Justiniano apruma-se e cumprimenta os rapazes que, vigorosos, rapidamente ajeitam os cacaréus sobre a carroceria. Ali também sobem pai e filha e juntam-se a outras famílias que seguem o mesmo rumo. Juliana faz o sinal da cruz, enquanto o pai, apertando o chapéu, apóia-se na madeira do caminhão para avistar pela última vez o barraco onde moraram quase um ano à espera do assentamento. É curioso, pensa o velho, tantos dias passados aí dentro e nunca me dei conta de como é triste morar assim. Os sarrafos tortos cobertos pela lona furada desaparecem na curva lá atrás, a poeira vem subindo.

Dali a meia hora, descem na área destinada às famílias recém-assentadas. O sol já vai alto, e Justiniano sente o suor escorrer por debaixo das mangas longas da camisa. Uma ferroada trespassa-lhe o peito de princípio e, se não rebusca um pouco da valentia de outras épocas, seria mesmo o caso de chorar diante de Juliana e dos outros. Há para ele algo com o que não se conforma: a morte do filho mais velho. Depois que perderam as terras, Jacinto era quem tinha o combustível para animá-los a buscar novos caminhos. Ainda jovem e robusto, nada era capaz de desanimá-lo, nem mesmo a falta de perspectivas no campo. Um dia, haveremos de ter um pedaço de chão outra vez, dizia ao pai. E foi nessa luta que Jacinto tombou. Afoito, sedento pela terra, viu-se baleado no meio de um conflito.

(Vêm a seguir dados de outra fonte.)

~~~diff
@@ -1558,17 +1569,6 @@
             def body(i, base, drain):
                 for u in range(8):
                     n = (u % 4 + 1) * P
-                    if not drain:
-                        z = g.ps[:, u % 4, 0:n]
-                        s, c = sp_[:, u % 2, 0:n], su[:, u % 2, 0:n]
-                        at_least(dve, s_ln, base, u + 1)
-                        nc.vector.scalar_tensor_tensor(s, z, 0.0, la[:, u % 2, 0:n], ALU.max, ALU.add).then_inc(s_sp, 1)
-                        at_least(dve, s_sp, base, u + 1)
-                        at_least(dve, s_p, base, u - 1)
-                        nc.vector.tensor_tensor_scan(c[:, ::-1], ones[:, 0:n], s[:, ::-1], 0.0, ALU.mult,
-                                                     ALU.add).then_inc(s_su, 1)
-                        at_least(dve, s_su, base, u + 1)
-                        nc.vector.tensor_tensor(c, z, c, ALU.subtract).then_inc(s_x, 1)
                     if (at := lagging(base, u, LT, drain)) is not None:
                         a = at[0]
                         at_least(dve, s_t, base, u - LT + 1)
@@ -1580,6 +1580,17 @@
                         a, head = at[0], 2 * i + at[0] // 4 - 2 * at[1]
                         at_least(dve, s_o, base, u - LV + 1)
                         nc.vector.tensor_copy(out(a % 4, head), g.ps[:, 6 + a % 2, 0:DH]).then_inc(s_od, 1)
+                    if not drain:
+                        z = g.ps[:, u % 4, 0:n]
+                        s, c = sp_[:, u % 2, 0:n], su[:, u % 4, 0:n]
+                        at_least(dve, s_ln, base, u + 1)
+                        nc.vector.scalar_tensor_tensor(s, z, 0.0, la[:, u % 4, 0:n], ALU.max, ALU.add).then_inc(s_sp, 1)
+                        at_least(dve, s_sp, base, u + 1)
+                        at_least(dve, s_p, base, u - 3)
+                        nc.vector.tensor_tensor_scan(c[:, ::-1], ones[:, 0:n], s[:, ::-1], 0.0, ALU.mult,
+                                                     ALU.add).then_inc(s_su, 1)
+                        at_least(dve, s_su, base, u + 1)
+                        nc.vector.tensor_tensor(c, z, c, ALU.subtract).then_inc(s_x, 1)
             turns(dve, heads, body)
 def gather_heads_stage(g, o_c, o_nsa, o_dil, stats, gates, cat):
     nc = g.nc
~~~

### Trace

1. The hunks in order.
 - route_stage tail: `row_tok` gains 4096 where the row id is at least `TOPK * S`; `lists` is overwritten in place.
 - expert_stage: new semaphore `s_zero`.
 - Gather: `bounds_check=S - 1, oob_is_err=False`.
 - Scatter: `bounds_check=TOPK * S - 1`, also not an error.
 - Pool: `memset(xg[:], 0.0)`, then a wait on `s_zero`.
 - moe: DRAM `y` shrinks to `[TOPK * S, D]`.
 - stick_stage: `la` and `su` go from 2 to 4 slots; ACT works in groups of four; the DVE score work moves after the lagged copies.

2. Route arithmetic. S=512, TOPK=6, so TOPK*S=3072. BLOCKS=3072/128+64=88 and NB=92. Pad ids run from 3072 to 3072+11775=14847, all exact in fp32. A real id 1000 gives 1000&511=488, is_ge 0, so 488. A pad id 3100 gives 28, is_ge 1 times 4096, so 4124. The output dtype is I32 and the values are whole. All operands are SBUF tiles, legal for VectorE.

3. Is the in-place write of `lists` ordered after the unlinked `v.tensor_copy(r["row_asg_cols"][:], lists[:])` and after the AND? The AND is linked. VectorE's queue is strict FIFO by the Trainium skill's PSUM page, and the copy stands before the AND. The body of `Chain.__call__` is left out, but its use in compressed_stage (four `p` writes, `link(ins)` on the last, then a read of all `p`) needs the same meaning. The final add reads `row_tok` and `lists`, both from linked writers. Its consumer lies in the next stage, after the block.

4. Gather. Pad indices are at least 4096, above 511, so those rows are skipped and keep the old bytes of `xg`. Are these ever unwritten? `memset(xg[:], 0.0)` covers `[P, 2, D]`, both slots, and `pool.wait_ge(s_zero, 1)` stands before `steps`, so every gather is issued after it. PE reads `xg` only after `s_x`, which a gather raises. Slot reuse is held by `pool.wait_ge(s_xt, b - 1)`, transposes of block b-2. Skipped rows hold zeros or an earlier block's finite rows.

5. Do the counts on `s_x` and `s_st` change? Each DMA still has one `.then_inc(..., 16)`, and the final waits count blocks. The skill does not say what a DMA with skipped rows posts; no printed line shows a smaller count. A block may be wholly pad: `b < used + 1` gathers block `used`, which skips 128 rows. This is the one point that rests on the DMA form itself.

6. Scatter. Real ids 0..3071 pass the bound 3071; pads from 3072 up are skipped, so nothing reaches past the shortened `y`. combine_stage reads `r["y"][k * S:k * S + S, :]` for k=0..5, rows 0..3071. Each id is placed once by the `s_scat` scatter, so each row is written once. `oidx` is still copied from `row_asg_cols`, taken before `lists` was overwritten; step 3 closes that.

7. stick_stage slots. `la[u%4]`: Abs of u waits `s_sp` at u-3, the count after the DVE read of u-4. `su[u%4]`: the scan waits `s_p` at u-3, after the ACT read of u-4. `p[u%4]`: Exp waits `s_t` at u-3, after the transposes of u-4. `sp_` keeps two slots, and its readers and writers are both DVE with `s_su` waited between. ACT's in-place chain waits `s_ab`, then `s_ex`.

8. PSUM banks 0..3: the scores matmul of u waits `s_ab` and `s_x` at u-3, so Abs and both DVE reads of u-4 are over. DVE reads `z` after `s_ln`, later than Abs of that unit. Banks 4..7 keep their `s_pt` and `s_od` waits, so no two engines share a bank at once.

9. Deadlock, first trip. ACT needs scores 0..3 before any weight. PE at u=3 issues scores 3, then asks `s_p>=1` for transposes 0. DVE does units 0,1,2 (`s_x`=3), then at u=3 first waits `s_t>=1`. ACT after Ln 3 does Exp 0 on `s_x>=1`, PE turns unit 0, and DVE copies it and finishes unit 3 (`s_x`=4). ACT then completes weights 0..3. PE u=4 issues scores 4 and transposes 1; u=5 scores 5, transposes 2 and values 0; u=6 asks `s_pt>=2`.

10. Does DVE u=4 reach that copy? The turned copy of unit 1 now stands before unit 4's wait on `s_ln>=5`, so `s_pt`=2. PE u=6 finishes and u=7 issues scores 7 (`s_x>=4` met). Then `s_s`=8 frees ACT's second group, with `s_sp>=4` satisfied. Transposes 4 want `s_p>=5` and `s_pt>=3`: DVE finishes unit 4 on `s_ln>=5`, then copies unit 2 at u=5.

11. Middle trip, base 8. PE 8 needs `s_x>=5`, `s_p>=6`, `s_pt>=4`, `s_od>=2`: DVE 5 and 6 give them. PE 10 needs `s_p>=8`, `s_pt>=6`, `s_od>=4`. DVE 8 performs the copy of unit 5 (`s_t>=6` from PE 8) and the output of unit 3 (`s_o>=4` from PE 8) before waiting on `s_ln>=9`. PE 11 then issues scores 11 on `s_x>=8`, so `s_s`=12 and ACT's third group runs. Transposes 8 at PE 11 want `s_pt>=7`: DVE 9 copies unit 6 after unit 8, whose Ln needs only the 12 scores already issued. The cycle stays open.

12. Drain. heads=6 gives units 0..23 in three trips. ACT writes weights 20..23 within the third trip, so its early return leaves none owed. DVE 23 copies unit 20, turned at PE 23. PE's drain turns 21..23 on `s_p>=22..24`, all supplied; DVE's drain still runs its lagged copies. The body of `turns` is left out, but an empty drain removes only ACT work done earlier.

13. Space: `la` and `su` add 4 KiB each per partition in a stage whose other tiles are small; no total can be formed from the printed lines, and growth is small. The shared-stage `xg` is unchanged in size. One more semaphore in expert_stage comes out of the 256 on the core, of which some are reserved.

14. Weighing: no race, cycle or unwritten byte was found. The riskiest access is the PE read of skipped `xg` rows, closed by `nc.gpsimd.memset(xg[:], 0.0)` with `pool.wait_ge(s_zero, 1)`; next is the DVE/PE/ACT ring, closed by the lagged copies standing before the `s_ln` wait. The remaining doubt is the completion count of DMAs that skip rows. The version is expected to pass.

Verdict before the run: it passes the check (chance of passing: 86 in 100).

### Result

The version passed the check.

Ali, enquanto o pessoal do governo organiza a chegada dos sem-terra, Justiniano pensa com angústia em sua família de camponeses, nas terras que lavrara em todos os seus anos, nas colheitas, na comida farta à mesa, nos filhos criados com a força de seu trabalho, na companhia de Judite. Pensa com raiva nos últimos tempos, em que perdeu a mulher e os três filhos, dois para a morte e um para a vida. E, pensando assim, deseja abater-se naquele mesmo instante e jazer em cima daquela terra quente que ele não conhece. Mas, nisso, enquanto ensaia enfiar-se na barriga o punhal que sempre carrega preso a uma das botas, enquanto maldiz mentalmente sua vida estragada, sente a mão quente de Juliana apoiar-se em seu braço trêmulo pelas incertezas daquela hora. Vê Juliana atinar longe para aqueles campos prontos para serem lavrados e semeados, vê a filha suspirar aliviada ao certificar-se da existência de uma pequena casa de alvenaria, vê naquele rosto de mulher a vontade de viver e de lutar. Vê, num repente, surgirem diante de seus olhos as nítidas imagens daqueles que um dia se foram. Lá estão Judite e os filhos outra vez. Sim, eles estão lá, como se o esperassem para um novo começo. Até sorriem para ele. Assim é que Justiniano, sem os vinte contos ou nenhum outro conto, esquece o punhal, desafia as dores nas costas e, voltando-se para a casa que será sua, cinge à fronte o velho chapéu, e a passos largos e firmes lança-se à frente. Juliana, logo atrás, precisa correr, entre sorridente e admirada:

- O senhor não me espera?

Mas Justiniano, com o ímpeto de um feliz, mal pode ouvi-la.